Commercial Real-estate Gives you More Access to More Capital

It has been my experience which it is somewhat easier to raise larger quantities of capital (under $3M) for a commercial deal than it is to raise $150,000 for a residential deal. As a residential investor your access to capital is limited primarily to traditional financing, hard-money lenders, and private money from individual investors. If you're unable to raise capital from one of these three avenues, in which case you are forced to acquire property in more of a creative manner with owner financing, subject to strategies, lease options, etc. This in itself just isn't a bad thing, but unfortunately you shall have to walk away from some really good deals that can not be acquired with creative financing techniques.

In commercial real estate it is more common for investors to pool their capital together and syndicate deals, you shall also find that smaller private equity firms and finance businesses are more inclined to do joint venture projects and provide the needed capital to accomplish the deal in the event the deal makes sense. So as a commercial investor you've got the possibility to raise capital for a deal from the same sources as residential projects such as: Traditional Financing and Hard money, and also you could access capital through smaller private equity firms, hedge funds, private REITs, investment groups, and also the list goes on.

There also appears to be a sense of intrigue and prestige in relation to investing in commercial deals. Perhaps, because of their state of the present buying commercial real estate market, it appears investors are trending more toward investing in commercial projects.

Commercial Real estate is Less Competitive

Whenever you consider it from a marketing perspective, most investors target residential property owners, thus making the residential market more competitive. In several arenas, from industry news sources, the Net, all of the "We Buy Houses" signs virtually on every street corner, there are plenty of marketing tactics targeting residential property owners. If you take the same marketing strategies discussed and apply them to commercial real-estate, you will probably find you are the ONLY person contacting these commercial property owners in regards to selling their property. Most commercial properties under $5 million have a tendency to be too large for many residential investors, yet too small for many institutional investors.

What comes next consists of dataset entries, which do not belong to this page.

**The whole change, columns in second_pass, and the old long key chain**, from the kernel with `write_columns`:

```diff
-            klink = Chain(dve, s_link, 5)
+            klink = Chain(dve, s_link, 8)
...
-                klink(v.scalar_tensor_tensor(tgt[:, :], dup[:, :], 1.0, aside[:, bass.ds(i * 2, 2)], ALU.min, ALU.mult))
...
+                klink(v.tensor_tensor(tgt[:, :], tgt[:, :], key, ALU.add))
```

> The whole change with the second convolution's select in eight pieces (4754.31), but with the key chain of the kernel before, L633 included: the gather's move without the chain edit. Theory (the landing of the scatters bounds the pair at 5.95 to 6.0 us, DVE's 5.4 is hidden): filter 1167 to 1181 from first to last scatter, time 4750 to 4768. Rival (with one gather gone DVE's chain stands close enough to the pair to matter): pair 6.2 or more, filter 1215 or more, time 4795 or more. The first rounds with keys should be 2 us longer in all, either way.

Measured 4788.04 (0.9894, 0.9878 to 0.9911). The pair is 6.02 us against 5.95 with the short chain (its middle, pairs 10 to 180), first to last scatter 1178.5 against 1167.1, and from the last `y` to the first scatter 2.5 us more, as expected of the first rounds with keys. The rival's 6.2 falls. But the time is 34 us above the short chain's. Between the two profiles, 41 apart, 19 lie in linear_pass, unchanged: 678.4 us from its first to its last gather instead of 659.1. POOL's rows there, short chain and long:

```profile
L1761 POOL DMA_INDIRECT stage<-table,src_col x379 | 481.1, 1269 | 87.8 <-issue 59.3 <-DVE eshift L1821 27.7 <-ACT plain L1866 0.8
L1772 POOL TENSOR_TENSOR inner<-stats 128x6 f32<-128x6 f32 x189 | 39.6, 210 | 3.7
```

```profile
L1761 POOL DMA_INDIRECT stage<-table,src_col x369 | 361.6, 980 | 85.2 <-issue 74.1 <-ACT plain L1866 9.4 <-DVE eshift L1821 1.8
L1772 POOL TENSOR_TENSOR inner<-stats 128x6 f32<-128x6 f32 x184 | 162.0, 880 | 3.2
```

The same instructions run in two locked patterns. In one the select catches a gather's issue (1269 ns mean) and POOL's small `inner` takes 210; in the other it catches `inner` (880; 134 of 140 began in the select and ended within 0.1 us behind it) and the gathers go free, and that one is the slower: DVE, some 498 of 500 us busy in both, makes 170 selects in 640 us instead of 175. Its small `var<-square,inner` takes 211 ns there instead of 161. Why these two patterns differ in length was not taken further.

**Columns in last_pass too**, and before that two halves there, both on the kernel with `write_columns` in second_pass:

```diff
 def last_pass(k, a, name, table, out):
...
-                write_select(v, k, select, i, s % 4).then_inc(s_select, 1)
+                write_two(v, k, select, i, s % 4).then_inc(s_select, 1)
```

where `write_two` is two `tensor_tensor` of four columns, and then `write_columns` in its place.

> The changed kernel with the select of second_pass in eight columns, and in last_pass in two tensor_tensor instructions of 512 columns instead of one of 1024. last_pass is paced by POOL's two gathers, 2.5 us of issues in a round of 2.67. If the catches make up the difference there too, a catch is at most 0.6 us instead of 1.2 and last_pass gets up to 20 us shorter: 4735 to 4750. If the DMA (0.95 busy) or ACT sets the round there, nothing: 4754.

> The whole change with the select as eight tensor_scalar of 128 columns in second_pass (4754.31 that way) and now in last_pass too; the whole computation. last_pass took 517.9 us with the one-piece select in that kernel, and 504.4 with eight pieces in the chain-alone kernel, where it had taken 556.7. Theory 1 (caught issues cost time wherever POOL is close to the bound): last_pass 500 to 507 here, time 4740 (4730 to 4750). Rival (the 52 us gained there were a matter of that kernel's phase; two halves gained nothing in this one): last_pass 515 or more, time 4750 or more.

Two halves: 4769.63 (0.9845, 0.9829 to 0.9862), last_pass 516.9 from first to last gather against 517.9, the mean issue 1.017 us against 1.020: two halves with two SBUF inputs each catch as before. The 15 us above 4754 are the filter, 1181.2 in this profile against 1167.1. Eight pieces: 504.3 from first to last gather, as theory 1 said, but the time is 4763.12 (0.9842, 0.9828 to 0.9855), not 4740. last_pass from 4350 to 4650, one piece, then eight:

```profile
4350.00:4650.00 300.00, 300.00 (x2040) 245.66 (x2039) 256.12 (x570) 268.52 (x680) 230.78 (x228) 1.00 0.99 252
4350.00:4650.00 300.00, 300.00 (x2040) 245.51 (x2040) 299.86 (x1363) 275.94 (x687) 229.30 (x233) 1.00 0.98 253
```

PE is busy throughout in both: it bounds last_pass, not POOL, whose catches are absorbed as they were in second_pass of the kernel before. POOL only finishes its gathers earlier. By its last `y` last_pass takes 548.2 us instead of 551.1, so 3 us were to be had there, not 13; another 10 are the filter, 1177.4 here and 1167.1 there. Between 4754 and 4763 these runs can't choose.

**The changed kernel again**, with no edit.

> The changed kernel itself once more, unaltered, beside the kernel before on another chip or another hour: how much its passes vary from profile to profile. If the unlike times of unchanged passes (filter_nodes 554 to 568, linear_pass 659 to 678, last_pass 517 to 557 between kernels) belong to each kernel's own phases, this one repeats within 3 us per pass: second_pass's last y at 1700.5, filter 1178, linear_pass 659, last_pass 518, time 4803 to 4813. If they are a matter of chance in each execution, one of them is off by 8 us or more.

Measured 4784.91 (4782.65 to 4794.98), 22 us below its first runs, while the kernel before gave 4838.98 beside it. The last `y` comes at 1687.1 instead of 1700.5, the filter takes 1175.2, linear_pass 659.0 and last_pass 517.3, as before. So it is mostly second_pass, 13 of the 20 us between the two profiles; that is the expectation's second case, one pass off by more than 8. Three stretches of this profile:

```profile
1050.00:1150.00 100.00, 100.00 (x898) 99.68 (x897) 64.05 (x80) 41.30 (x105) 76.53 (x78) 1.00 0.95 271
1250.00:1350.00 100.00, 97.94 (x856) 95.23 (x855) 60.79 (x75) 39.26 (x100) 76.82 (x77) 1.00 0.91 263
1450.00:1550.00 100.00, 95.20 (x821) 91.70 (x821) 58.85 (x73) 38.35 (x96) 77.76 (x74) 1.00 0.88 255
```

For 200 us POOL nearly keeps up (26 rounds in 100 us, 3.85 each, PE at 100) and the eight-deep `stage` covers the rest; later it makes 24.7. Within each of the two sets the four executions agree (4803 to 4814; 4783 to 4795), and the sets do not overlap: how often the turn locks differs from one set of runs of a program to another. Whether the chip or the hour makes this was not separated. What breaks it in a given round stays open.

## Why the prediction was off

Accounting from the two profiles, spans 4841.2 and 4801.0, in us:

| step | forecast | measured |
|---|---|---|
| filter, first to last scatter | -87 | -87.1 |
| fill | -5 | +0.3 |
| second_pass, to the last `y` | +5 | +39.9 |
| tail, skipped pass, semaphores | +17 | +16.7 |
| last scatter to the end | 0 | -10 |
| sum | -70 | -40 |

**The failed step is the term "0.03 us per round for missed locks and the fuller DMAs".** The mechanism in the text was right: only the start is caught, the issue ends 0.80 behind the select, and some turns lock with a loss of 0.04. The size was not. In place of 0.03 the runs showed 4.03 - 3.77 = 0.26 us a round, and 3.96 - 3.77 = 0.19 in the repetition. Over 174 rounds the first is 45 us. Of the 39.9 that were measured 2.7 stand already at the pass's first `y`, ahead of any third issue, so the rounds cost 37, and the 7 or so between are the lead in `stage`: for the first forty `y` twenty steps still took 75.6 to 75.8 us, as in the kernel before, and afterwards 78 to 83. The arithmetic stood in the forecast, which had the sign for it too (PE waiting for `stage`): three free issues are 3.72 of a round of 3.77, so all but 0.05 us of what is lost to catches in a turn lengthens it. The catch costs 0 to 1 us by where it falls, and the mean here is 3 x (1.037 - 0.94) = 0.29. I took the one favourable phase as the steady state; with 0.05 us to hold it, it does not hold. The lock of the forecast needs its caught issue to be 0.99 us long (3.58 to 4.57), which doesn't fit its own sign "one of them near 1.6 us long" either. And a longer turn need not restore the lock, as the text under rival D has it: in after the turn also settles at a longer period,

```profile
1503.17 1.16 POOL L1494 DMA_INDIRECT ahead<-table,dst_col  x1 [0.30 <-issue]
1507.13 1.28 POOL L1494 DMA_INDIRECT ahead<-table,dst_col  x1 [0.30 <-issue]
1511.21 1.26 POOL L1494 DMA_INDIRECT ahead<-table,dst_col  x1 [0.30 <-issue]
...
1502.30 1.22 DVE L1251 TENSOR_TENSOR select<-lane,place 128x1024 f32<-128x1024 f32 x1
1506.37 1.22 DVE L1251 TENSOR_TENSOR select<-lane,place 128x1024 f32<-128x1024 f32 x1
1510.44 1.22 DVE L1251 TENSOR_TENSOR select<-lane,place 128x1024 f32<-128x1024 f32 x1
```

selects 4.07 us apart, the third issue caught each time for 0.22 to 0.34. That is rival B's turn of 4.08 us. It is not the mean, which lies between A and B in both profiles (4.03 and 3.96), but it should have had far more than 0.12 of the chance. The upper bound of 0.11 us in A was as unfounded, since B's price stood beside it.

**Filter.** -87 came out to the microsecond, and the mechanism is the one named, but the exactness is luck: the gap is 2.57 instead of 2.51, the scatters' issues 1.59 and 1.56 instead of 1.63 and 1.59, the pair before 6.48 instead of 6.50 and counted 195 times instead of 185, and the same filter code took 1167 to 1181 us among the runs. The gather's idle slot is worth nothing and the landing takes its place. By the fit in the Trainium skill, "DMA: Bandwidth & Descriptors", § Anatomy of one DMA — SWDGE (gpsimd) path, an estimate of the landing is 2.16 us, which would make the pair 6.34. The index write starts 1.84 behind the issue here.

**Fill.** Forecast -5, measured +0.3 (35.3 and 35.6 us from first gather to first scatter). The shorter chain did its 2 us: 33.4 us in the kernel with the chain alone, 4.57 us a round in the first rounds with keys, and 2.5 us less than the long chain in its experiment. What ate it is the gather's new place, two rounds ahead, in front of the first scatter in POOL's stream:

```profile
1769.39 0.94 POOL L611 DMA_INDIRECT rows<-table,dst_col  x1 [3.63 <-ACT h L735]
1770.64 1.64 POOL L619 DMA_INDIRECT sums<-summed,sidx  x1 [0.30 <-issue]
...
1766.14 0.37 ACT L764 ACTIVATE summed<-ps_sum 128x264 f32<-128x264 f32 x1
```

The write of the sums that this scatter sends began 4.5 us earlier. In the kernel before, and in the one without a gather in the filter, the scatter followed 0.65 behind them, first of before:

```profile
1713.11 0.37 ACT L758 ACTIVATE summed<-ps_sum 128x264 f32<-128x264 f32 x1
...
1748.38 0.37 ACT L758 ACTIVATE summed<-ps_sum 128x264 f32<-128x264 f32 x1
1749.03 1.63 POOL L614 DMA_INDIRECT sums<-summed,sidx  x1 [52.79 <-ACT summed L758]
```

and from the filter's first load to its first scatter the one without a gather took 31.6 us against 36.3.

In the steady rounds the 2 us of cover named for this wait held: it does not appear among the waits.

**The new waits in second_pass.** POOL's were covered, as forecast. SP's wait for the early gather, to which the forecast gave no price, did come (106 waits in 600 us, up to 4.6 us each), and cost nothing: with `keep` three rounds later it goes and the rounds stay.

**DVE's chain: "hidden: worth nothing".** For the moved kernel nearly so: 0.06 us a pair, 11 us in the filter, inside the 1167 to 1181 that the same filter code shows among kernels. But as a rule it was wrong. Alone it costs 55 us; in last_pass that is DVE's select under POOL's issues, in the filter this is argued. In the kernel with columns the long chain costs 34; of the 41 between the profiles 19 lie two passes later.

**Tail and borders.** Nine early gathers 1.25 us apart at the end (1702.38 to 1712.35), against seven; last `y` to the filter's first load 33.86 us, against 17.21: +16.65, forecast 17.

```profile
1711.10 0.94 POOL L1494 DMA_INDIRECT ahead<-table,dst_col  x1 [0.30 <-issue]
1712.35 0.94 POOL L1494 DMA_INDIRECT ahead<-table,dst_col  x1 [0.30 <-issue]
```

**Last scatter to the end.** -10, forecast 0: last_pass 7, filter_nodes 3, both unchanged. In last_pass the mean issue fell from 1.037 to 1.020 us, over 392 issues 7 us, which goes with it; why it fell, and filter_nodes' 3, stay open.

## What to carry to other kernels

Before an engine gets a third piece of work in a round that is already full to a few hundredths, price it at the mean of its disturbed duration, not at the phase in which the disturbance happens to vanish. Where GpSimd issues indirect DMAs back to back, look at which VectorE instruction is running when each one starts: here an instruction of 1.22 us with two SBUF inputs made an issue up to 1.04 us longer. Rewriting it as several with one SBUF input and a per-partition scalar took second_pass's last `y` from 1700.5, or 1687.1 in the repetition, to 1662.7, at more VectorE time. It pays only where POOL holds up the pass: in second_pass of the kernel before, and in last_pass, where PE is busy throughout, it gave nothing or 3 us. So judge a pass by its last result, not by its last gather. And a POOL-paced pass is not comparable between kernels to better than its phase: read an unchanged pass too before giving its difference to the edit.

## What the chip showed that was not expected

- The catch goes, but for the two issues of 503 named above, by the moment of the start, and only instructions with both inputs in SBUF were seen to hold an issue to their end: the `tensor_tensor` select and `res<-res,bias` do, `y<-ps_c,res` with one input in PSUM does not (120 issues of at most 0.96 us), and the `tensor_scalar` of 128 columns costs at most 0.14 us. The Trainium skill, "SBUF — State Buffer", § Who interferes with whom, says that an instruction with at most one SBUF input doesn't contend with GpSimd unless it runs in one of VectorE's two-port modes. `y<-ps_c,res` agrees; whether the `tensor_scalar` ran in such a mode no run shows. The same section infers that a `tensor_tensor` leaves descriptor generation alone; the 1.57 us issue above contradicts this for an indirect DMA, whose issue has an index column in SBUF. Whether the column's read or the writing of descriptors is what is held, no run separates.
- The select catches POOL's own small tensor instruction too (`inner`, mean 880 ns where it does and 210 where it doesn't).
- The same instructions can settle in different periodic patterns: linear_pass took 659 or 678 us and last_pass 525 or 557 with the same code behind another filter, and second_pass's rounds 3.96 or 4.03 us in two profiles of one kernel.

Commercial Real estate allows for "Forced" Appreciation

Residential properties are usually valued determined by other comparable properties that have sold within the area and also are similar in features. Should the "comps" for a 3 bedroom/2 bathroom house in a particular neighborhood is roughly one hundred thousand dollars, then your property is probably going to be worth one hundred thousand dollars. It doesn't matter too much if your target property has additional features, or maybe if your house is getting $900 a month in rent rather than the house down the road that is only renting for $700 a month. Things considered, your property will still be valued pretty close to the "comps" of the place.

However, in commercial real estate, the valuation of a property is in accordance with the revenue that the property generates. Essentially, commercial properties will still be subject to the "comps" of the area as it pertains to "How" that revenue is valued when it comes to capitalization rates. Still, the overall premise is that, the more revenue a property generates, the more that property is worth.

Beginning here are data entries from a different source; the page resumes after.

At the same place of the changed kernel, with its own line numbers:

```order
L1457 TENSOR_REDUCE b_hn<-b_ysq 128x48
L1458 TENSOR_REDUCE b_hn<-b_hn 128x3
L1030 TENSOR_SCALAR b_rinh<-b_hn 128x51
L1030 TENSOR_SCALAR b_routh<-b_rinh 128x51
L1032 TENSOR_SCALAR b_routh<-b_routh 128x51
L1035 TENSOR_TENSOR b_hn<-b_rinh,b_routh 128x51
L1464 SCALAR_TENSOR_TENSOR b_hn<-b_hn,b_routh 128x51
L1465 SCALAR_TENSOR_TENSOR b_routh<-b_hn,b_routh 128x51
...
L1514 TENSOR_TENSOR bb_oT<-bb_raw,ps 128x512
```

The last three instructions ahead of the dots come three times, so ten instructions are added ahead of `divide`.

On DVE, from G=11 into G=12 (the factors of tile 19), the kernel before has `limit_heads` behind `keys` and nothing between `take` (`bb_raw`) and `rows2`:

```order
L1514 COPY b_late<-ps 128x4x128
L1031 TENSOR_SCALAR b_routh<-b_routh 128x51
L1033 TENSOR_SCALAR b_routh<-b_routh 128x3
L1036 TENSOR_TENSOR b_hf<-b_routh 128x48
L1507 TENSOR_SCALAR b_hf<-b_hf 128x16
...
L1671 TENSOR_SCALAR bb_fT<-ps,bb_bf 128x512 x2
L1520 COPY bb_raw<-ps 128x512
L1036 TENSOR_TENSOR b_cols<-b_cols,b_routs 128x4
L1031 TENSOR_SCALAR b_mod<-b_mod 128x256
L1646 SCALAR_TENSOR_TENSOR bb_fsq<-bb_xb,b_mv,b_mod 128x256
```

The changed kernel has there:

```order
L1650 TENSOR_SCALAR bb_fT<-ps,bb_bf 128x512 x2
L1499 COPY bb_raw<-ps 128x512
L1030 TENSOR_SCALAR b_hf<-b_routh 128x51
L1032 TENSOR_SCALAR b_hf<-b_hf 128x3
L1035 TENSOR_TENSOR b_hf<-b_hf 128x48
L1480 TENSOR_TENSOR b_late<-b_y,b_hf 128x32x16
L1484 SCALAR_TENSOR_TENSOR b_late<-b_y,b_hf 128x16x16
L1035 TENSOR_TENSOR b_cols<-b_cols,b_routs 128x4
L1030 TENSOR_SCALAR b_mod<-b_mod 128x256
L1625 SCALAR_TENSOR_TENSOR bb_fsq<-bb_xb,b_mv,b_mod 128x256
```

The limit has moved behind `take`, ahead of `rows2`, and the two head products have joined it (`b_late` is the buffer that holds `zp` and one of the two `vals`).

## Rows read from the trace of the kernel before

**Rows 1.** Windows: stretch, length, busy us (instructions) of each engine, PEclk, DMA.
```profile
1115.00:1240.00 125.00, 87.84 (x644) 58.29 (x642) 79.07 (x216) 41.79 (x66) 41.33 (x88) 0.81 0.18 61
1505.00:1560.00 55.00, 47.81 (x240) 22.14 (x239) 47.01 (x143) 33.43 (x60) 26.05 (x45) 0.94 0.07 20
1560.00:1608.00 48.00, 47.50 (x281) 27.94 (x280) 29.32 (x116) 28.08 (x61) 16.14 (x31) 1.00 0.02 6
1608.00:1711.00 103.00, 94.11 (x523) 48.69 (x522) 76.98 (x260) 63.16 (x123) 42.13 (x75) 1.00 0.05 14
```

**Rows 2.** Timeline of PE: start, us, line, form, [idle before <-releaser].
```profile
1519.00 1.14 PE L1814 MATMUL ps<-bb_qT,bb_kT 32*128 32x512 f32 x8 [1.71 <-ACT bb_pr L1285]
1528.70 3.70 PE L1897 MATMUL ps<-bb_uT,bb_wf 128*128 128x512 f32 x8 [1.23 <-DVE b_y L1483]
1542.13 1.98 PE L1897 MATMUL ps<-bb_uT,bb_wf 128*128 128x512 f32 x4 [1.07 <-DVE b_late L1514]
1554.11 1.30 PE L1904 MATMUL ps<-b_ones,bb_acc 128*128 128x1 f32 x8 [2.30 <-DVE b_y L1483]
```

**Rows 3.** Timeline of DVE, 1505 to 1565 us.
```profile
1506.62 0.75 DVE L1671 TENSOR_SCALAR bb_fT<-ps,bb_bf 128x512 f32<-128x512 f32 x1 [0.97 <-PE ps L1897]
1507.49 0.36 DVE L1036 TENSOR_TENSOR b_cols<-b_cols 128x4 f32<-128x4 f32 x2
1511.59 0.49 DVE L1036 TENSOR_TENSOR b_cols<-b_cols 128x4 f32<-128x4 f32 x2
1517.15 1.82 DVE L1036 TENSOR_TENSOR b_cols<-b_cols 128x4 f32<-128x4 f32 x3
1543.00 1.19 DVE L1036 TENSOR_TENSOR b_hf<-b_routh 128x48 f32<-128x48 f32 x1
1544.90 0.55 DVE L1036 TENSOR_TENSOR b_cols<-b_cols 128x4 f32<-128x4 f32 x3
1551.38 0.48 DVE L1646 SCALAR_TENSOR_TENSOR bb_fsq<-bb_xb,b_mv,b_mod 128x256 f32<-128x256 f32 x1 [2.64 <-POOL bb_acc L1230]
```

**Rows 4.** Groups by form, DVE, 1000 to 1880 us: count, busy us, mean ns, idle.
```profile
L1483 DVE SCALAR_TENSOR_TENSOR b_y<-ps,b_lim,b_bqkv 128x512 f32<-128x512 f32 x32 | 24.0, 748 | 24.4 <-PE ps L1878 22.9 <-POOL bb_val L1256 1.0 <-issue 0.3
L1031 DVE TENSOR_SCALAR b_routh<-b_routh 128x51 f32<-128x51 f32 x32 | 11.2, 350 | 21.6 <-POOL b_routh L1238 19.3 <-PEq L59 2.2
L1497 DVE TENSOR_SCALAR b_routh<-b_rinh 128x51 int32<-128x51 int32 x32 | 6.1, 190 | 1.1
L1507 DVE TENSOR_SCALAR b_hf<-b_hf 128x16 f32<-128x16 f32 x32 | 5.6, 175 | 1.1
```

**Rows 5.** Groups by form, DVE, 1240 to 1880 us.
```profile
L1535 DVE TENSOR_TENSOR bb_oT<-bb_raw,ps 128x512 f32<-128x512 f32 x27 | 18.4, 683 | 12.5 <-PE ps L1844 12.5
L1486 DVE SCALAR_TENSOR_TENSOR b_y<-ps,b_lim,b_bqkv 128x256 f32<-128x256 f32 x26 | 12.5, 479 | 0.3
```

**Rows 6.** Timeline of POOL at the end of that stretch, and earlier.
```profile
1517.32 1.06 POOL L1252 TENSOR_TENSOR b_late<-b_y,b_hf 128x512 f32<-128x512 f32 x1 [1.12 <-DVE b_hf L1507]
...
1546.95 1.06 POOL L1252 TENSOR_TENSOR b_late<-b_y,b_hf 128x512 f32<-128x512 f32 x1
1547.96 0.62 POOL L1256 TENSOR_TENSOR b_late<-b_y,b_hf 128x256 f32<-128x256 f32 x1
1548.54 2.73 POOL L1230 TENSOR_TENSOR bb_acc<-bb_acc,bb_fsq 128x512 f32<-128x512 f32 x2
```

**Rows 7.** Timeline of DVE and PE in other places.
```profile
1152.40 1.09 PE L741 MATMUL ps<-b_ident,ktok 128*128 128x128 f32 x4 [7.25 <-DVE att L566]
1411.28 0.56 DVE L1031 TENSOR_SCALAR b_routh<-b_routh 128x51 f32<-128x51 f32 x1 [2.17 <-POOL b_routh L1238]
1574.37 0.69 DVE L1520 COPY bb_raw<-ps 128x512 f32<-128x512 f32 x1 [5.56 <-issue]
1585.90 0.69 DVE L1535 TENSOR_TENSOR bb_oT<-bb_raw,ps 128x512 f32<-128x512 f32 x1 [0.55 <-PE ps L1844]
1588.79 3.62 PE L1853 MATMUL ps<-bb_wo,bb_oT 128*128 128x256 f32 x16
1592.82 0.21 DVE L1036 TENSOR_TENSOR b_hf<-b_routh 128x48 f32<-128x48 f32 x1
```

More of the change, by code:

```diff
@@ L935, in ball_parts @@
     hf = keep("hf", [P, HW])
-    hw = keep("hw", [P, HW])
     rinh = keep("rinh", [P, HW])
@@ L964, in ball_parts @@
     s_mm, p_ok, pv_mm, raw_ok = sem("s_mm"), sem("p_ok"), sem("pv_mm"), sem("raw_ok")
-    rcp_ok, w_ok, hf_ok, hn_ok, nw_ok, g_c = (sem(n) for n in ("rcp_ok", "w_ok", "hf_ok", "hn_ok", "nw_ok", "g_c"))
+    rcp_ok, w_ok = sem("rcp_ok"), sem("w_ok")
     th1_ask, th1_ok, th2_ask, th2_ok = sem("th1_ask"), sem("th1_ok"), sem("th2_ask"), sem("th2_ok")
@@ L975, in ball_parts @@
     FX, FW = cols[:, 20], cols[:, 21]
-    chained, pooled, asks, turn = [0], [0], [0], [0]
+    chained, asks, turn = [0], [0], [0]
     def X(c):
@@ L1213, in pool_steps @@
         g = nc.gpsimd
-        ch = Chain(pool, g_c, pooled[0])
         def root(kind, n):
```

As such, as a way to "force" the appreciation of your commercial property, you will need to seek out additional ways to improve the revenue that the property generates. A small rise in revenue can raise the value of a property significantly determined by the "Cap Rates" within the area for that type of commercial real estate. Unfortunately, with residential real-estate this is not a choice while you really can not force appreciation. Your property will be valued in the general array of the market comps.